Comment ne pas se laisser embobiner par ce «poison de l’esprit» ? Les auteurs se gardent de toute naïveté - «même les paranoïaques ont des ennemis», rappelle Woody Allen - et ils se méfient de l’illusion de la «santé parfaite» pour les choses de l’esprit. Mais ils suggèrent«d’apprivoiser» en chacun de nous cette parano moderne, «d’en repérer les séductions terriblement efficaces, et d’en neutraliser les effets les plus pervers». Il existerait ainsi une manière saine et réaliste d’être parano «avec modération».
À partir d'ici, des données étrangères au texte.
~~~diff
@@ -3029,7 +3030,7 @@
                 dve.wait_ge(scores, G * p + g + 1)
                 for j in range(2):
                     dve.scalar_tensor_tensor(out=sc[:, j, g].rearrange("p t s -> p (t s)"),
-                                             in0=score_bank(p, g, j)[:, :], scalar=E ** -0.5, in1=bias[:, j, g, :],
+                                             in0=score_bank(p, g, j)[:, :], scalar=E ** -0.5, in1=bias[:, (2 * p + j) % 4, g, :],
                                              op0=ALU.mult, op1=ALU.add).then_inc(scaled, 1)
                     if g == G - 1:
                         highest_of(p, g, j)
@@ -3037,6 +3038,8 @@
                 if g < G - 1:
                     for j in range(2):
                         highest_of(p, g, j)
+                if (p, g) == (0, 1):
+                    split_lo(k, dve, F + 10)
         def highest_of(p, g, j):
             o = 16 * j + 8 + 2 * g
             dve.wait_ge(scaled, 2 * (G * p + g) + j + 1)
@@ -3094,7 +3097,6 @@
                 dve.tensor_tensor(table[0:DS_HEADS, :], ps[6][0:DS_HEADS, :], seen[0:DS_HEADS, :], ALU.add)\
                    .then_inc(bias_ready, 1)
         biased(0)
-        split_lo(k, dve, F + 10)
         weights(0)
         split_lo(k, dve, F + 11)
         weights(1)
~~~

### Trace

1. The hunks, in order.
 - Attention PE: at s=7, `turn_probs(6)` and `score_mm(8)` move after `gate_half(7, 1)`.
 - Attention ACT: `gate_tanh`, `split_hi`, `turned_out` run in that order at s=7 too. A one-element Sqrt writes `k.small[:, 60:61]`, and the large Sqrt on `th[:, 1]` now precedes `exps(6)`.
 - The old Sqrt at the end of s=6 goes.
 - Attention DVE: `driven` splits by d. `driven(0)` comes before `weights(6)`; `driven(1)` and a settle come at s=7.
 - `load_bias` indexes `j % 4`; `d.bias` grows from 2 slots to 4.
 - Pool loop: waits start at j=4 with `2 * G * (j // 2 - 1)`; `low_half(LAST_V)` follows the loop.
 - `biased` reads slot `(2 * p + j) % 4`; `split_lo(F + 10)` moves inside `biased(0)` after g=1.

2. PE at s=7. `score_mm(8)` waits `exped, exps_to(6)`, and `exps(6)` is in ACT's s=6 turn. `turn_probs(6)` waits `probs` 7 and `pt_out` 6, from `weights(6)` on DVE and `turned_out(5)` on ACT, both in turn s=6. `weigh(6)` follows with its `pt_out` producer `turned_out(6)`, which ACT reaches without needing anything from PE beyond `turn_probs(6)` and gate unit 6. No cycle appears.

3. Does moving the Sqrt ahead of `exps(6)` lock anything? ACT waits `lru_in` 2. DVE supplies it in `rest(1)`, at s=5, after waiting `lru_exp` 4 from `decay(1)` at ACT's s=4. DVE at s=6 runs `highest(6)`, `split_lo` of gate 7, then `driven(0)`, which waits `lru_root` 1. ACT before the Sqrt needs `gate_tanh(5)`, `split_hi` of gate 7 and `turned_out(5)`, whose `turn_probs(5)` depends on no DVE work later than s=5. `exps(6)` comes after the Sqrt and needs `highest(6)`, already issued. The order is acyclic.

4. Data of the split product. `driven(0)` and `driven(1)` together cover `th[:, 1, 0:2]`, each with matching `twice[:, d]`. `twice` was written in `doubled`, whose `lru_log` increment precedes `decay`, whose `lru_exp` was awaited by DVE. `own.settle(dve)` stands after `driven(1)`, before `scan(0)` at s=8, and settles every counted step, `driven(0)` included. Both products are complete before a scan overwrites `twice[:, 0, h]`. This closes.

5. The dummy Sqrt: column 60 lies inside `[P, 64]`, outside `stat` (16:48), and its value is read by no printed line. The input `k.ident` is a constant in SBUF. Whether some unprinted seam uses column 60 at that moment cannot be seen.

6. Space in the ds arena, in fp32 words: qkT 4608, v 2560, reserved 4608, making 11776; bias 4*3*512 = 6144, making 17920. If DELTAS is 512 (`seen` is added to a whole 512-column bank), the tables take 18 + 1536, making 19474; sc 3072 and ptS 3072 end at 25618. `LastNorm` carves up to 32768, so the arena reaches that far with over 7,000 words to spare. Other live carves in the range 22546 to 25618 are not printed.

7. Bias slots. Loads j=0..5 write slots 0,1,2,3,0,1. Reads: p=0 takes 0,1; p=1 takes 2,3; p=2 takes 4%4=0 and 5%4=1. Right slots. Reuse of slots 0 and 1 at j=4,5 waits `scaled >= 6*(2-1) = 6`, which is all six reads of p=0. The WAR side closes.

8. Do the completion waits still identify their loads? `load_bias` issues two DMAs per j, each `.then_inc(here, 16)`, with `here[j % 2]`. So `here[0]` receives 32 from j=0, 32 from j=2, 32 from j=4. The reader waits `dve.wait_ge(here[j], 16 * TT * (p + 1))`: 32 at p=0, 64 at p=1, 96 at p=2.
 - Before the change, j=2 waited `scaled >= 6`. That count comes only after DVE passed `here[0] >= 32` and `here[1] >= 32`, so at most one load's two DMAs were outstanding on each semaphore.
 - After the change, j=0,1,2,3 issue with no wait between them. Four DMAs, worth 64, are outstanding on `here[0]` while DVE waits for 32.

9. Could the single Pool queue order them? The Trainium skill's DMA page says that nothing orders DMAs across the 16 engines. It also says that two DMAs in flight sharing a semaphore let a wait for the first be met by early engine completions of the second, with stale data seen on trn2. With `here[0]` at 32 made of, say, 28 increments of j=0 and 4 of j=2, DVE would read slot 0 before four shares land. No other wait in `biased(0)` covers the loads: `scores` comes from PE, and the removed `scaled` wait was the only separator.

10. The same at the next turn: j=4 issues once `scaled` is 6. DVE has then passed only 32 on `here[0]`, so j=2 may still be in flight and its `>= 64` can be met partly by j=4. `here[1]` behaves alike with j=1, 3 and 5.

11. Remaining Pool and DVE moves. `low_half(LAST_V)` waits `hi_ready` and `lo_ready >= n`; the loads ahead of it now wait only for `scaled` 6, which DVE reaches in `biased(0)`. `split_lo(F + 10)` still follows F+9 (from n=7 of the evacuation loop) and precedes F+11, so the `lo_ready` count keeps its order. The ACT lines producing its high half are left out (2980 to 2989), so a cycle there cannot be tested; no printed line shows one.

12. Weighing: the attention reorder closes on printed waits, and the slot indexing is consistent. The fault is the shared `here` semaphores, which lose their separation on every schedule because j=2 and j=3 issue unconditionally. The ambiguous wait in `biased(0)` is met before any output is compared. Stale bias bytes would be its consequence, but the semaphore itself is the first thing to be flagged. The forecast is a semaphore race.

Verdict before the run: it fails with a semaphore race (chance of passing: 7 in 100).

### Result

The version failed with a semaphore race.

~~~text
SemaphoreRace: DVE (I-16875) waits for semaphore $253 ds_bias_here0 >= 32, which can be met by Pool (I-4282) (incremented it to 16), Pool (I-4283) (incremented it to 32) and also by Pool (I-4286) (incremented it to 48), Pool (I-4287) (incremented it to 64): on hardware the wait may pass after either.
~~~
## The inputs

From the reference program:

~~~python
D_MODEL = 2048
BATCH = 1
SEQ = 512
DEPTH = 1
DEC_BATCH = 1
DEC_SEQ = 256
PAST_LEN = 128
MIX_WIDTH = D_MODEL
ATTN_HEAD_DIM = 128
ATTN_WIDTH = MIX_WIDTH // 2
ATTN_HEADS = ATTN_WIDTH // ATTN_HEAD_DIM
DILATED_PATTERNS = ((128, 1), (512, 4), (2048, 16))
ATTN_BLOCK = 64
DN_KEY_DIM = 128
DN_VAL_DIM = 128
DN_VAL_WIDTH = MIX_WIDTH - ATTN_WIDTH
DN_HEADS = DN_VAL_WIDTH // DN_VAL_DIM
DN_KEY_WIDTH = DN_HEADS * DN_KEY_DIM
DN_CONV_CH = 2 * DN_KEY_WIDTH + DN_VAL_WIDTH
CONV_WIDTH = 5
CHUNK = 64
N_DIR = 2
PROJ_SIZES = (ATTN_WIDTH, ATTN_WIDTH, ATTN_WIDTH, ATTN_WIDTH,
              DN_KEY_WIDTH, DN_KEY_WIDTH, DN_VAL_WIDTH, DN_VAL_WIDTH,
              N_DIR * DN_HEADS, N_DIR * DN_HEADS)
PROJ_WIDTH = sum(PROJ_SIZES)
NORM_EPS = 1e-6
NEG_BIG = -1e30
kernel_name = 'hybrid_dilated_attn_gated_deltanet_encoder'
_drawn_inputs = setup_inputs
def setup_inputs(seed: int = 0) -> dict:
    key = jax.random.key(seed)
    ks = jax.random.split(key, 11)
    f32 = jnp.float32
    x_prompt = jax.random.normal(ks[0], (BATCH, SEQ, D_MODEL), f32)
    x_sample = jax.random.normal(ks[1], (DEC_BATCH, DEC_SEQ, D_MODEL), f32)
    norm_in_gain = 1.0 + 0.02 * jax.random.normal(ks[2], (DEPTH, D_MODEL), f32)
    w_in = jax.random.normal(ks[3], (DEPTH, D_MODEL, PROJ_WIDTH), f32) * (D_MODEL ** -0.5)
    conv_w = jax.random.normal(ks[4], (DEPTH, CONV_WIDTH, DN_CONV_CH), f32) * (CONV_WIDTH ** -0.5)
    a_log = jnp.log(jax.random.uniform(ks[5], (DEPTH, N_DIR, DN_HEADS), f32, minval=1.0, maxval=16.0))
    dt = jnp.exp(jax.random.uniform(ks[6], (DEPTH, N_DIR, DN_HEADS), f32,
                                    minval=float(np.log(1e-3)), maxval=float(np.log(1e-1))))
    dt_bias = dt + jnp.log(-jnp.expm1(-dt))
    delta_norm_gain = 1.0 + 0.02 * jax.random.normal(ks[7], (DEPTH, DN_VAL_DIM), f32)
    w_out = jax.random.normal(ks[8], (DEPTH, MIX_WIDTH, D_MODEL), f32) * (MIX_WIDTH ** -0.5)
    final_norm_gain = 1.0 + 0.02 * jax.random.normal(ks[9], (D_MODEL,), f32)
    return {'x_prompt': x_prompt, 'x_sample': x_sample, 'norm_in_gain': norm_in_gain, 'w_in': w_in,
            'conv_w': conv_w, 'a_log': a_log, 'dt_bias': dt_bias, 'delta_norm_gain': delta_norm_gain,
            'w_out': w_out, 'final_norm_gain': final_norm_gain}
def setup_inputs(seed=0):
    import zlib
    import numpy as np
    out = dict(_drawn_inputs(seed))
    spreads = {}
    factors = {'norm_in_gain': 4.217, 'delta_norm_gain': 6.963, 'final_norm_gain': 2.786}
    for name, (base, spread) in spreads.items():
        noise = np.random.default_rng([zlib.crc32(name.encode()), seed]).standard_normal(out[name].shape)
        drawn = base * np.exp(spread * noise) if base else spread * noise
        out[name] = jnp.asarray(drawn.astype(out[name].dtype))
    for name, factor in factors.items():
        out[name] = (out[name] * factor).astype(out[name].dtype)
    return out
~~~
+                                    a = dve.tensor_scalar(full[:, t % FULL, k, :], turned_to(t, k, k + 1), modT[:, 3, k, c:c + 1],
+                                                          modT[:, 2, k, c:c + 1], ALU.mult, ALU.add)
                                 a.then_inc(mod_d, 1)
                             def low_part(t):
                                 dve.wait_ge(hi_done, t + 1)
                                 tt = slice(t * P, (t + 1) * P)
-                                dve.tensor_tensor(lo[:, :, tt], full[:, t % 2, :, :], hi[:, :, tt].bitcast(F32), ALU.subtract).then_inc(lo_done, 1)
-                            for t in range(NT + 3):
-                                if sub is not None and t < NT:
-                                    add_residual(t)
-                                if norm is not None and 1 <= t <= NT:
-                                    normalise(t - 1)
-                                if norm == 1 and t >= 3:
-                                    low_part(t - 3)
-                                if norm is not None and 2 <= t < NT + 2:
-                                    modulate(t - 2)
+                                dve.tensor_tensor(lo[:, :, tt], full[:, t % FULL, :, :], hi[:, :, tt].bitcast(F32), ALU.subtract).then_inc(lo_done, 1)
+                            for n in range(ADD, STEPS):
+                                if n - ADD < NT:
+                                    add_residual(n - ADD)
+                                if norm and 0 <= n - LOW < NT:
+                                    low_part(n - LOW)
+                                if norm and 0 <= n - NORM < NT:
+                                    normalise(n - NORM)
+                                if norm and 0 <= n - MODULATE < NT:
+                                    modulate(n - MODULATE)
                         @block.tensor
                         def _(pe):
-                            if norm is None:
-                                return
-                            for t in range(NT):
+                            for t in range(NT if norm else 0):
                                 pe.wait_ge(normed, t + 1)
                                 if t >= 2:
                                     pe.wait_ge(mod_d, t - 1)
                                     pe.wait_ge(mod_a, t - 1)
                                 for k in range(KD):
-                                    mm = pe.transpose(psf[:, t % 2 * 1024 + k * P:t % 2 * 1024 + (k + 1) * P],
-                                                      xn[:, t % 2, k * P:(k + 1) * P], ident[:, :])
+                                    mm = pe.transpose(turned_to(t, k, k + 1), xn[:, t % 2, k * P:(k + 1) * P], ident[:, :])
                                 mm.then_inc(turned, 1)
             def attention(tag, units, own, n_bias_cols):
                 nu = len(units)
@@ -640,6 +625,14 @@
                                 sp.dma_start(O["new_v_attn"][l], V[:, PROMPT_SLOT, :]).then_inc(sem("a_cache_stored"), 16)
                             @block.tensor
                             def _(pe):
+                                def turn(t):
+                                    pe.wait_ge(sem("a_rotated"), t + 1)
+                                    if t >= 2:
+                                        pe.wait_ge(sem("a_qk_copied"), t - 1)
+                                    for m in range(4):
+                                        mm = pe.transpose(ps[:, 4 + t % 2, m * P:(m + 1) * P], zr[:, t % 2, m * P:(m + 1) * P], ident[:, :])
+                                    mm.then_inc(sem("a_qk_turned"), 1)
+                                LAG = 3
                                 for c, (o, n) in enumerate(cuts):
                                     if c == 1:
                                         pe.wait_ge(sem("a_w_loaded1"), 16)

Voici donc un livre qui tient du manuel d’hygiène mentale. Il met à nu«la métaphysique paranoïaque» et sa «géologie spirituelle», il traque«la grammaire diabolique du complotisme» et relève les signes d’un langage «préconçu et prémâché». Etymologiquement, être parano, c’est «être à côté de la connaissance», à côté de la plaque, pourrait-on dire. Tavoillot propose trois types de remède contre cette«pathologie de la raison critique» : la fabrication pour soi-même, d’abord, d’une sorte de «message d’alerte», une petite lumière rouge intérieure pour sonner l’alarme. Le deuxième remède consiste à pratiquer «la pédagogie du pouvoir» pour «défantasmer» notre regard sur la politique. Le troisième, assurément le plus difficile, c’est de faire le choix systématique de «la complexité, de la nuance, et de l’effort de compréhension»«Sans s’y complaire pour autant.» Au fond, il faudrait s’arrimer «au tragique de l’existence» et contenir«notre appétit effréné de confiance». Mais Tavoillot se garde d’affirmer que cette sagesse himalayenne est atteignable !

Tous Paranos ? Laurent Bazin et Pierre-Henri Tavoillot, Ed. de l'Aube, 2012.